## Task prompt:
Select and copy out every line in the records containing "bank".

## Saved entries:
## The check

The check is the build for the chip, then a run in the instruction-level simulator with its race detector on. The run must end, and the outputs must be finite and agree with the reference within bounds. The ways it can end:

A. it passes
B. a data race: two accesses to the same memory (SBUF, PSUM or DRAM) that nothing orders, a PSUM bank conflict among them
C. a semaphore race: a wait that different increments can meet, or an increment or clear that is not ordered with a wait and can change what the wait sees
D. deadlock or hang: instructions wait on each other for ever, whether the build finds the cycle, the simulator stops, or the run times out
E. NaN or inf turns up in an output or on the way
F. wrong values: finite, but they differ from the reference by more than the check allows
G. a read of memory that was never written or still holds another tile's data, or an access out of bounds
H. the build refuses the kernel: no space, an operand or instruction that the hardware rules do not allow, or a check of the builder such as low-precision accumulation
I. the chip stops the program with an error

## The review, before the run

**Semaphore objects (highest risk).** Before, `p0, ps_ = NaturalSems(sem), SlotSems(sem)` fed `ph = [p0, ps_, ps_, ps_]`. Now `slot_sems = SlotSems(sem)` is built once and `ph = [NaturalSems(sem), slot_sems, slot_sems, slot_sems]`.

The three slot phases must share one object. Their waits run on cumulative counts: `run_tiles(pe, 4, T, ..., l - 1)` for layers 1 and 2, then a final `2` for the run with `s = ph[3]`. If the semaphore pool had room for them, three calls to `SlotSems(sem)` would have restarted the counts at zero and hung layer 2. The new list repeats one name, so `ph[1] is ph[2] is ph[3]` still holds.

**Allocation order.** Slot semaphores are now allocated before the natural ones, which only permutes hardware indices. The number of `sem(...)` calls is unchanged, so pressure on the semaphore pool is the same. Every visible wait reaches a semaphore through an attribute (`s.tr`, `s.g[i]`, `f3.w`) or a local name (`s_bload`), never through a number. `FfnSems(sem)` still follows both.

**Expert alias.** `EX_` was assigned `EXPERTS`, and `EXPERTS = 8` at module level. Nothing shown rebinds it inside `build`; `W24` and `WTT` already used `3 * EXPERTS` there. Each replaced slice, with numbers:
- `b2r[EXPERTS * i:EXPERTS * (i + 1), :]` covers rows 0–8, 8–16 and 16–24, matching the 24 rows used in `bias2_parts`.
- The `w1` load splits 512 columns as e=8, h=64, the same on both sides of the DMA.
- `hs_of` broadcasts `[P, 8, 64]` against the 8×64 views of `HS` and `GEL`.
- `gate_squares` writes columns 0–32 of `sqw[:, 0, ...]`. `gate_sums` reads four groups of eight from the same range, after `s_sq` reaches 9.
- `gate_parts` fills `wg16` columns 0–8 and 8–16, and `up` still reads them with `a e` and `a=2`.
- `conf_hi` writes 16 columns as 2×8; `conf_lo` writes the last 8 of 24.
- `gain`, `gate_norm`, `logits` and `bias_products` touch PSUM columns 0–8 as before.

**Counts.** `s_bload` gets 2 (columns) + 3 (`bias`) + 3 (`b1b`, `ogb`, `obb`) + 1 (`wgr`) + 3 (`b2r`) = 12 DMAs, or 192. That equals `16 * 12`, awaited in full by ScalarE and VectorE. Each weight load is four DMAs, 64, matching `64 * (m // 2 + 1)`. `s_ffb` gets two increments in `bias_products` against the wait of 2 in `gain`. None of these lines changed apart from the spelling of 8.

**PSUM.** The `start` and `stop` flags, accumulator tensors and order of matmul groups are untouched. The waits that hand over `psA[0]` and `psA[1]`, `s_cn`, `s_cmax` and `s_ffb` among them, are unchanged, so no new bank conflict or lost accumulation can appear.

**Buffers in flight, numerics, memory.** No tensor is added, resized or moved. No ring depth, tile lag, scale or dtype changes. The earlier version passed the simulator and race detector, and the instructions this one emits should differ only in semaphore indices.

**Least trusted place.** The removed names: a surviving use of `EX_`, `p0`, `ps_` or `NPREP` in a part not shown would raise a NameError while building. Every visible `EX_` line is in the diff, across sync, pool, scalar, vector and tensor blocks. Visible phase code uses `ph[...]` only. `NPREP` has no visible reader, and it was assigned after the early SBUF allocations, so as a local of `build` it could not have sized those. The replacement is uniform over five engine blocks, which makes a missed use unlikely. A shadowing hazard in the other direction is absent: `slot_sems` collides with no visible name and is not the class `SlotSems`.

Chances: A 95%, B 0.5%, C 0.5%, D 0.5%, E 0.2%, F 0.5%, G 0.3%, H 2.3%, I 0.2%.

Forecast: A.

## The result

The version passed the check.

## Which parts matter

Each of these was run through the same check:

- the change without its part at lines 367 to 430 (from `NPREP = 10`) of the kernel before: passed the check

## Result for this task:
B. a data race: two accesses to the same memory (SBUF, PSUM or DRAM) that nothing orders, a PSUM bank conflict among them
**PSUM.** The `start` and `stop` flags, accumulator tensors and order of matmul groups are untouched. The waits that hand over `psA[0]` and `psA[1]`, `s_cn`, `s_cmax` and `s_ffb` among them, are unchanged, so no new bank conflict or lost accumulation can appear.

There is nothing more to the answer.